Так оно тянулось десять недель. Я все это время жил в трактире и никогда не снимал с себя одежды мясника — только когда спать ложился. Наконец, когда я доходил семерых воров и вывел на прямую (это у нас, понимаете, такое выражение, означает оно, что я выследил их и установил, где производились хищения и все такое), Строу, Фендолл и я, оповестили мы друг друга и в условленный час сделана была облава на трактир и произведены аресты. И что же в первую очередь сделали наши ребята? Схватили меня самого, — так как участники ограбления пока что еще не должны были догадываться, что я не мясник, а кто-то другой, — и тогда хозяин закричал: «Уж его-то вам незачем брать! Он бедный деревенский паренек, ему в рот положи, не проглотит!» А все же они — ха-ха-ха! — они меня забрали и сделали для виду обыск у меня в номере, где ничего не нашли, кроме плохонькой скрипки, принадлежавшей хозяину, уж не знаю, как она туда попала. Но тут хозяин, видать, круто переменил обо мне свое мнение: когда ее вытащили, он закричал: «Моя скрипочка! Вот вам и мясник! Ворюга! Я требую, чтоб его арестовали за кражу музыкальных инструментов!»

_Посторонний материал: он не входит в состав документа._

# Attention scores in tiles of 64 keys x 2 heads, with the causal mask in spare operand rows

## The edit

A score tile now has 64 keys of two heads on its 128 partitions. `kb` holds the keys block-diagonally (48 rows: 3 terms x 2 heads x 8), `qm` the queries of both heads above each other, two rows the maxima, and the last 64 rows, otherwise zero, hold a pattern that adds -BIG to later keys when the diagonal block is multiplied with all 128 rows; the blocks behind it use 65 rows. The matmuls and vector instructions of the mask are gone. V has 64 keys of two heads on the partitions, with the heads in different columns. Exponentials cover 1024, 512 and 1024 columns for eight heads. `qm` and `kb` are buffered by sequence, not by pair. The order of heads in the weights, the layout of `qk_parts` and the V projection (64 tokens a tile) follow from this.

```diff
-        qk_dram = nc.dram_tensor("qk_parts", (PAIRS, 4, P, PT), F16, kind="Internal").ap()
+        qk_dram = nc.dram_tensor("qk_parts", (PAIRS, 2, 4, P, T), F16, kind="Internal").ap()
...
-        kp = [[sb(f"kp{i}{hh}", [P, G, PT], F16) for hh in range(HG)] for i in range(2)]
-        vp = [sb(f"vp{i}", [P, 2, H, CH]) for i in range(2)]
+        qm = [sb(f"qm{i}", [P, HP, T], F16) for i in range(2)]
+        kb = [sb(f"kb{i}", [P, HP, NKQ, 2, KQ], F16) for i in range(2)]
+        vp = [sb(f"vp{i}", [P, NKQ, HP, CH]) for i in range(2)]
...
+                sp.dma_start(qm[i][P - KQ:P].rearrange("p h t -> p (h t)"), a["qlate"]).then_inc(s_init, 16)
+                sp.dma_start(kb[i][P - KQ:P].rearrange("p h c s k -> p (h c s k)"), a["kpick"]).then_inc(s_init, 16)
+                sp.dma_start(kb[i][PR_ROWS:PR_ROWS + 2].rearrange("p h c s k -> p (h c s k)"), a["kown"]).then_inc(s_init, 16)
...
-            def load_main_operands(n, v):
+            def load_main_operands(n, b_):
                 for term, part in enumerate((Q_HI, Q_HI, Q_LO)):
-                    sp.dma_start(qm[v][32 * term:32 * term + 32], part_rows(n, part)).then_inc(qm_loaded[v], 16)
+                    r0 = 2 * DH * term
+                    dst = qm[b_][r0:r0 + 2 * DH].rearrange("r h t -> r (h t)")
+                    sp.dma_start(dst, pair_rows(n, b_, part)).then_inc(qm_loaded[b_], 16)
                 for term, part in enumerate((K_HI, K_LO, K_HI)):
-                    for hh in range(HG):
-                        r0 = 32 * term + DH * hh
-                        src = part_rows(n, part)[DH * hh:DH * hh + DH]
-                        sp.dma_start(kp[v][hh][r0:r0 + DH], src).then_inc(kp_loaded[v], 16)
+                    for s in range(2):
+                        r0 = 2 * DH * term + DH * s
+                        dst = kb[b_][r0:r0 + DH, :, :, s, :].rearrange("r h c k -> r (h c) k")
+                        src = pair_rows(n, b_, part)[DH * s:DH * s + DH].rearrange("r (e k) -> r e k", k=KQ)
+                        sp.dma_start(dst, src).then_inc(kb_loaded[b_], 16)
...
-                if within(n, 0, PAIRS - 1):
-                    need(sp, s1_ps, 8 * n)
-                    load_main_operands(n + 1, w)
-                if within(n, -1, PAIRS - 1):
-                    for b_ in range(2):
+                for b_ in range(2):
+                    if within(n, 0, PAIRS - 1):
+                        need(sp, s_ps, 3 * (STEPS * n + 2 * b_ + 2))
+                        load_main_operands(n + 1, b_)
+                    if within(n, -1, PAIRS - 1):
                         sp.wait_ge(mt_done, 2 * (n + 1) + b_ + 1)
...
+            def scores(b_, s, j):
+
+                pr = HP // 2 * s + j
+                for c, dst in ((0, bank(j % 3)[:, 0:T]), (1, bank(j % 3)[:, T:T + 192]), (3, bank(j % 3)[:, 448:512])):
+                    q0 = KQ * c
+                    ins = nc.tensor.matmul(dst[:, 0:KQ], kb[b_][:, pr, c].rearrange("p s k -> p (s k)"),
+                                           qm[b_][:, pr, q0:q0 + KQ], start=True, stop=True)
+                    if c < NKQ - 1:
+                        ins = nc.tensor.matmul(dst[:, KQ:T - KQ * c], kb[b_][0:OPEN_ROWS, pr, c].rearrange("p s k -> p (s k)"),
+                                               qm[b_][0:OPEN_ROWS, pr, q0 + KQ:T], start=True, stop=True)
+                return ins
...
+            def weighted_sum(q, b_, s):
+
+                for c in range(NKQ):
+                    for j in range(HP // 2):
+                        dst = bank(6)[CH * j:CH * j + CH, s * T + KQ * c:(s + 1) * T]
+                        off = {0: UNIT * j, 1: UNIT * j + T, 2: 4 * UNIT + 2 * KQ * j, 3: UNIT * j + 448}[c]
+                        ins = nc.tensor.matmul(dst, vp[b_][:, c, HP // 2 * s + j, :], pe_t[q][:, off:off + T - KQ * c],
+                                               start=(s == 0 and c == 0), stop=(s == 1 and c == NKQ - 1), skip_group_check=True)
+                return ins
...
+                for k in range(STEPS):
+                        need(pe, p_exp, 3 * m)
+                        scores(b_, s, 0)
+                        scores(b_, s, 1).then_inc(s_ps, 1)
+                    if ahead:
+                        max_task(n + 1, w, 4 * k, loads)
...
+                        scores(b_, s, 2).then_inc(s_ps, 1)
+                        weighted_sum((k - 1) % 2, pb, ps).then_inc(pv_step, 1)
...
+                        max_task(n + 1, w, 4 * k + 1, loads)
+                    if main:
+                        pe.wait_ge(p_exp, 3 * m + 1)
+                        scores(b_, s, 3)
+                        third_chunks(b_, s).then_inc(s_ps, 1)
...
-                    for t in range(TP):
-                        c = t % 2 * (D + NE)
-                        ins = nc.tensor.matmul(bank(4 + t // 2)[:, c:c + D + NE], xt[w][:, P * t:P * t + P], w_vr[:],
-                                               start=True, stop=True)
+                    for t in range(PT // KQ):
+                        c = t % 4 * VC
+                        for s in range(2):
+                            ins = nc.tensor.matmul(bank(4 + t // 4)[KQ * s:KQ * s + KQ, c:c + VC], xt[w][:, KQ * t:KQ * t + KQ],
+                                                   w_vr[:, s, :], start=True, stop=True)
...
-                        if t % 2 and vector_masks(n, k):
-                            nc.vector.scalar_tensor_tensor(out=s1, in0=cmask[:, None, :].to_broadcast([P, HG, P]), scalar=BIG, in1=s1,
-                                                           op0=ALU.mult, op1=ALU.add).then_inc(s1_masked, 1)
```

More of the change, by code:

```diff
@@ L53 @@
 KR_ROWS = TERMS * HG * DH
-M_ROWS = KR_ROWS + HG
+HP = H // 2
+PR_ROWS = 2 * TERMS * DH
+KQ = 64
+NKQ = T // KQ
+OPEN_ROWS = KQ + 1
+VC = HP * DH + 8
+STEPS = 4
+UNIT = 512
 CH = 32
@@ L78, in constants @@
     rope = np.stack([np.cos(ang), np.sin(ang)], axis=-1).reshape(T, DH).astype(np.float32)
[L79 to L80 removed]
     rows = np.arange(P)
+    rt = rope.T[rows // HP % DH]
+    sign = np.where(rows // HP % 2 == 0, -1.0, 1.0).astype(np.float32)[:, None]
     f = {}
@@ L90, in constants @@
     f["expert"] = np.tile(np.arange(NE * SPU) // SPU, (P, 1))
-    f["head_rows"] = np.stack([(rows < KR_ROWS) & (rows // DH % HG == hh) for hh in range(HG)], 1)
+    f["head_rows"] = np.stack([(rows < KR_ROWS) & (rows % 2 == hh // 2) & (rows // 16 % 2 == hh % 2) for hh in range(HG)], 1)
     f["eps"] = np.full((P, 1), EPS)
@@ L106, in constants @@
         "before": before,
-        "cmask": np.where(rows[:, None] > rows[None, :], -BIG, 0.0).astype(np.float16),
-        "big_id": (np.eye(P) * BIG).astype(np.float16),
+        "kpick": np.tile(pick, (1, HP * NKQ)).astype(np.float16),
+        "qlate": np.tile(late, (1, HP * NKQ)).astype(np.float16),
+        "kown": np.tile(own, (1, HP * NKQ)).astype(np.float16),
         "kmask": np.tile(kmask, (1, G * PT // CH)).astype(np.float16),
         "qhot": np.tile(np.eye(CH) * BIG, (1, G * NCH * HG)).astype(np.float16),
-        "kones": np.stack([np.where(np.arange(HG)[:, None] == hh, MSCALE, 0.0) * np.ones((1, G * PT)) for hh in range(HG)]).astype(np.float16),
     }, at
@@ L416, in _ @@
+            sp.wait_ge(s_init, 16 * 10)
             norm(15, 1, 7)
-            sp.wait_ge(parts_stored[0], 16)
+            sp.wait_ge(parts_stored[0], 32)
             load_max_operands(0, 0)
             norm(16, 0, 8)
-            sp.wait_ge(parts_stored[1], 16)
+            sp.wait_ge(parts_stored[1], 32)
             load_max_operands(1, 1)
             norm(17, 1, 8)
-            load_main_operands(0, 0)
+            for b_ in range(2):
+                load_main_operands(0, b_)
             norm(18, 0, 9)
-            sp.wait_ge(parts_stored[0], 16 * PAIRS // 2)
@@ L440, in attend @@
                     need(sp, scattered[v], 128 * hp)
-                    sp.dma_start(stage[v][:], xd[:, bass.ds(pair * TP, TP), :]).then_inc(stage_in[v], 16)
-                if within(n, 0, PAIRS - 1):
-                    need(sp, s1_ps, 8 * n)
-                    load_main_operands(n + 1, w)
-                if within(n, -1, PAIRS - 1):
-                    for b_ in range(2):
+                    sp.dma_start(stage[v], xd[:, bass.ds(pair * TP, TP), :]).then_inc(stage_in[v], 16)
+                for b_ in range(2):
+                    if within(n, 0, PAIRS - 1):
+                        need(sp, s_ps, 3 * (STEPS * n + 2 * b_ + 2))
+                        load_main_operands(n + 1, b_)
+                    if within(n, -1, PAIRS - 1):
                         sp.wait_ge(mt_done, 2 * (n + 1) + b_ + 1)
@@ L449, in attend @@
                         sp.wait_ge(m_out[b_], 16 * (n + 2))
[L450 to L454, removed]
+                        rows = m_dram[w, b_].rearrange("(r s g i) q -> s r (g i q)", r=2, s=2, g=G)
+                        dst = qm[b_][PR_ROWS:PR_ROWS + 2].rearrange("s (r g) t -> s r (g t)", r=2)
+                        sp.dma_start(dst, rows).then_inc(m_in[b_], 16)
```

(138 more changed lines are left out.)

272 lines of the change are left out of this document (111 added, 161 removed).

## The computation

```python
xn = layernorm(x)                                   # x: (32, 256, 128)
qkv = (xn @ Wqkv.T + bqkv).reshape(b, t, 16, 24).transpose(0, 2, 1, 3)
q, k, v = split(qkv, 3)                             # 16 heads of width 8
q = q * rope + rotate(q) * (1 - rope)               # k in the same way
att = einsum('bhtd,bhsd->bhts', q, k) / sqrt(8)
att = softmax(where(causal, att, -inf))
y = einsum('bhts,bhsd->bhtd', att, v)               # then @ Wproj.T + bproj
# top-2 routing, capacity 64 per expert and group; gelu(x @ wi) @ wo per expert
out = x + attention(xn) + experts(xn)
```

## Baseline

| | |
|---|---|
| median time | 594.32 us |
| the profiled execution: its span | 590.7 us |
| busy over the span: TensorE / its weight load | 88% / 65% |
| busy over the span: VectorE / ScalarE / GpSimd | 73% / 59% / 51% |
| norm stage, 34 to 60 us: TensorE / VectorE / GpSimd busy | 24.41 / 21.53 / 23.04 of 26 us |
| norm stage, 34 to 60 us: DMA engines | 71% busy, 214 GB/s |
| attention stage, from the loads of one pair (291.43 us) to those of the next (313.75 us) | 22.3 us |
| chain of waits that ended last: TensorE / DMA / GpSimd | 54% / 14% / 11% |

Все же тот человек, который крал товар на Фрайдей-стрит, еще не был схвачен. Он мне признался тайком, что учуял что-то неладное (потому что городская полиция схватила одного из их банды) и что намерен скрыться. Я его спросил: «Куда же вы думаете уехать, мистер Шепердсон?» — «А есть, мясничок, на Коммершел-роуд надежное местечко — „Заходящий месяц“; вот я и отсижусь там покуда что. Я назовусь Симпсоном — скромненькое имя, правда? Может, заглянешь ко мне туда, мясник?» — «Хорошо, я непременно навещу вас там», — ответил я тогда и собирался, понимаете вы, честно исполнить свое обещание, потому как его, конечно, надо было взять! Назавтра я заявился еще с одним офицером в «Заходящий месяц» и спросил в буфете Симпсона. Мне указали его комнату — наверху. Мы, значит, поднимаемся по лестнице, а он смотрит вниз через перила и кричит: «Здорово, мясник! Неужели ты?» — «Я самый. Как вы тут живете?» — «Превесело, — говорит он. — А это кто с тобой?» — «Да так, один молодой человек, мой, говорю, дружок». — «Ну так заходите. Дружку мясника мы рады, как самому мяснику!» Вот я и познакомил его с моим дружком, и мы взяли его под стражу.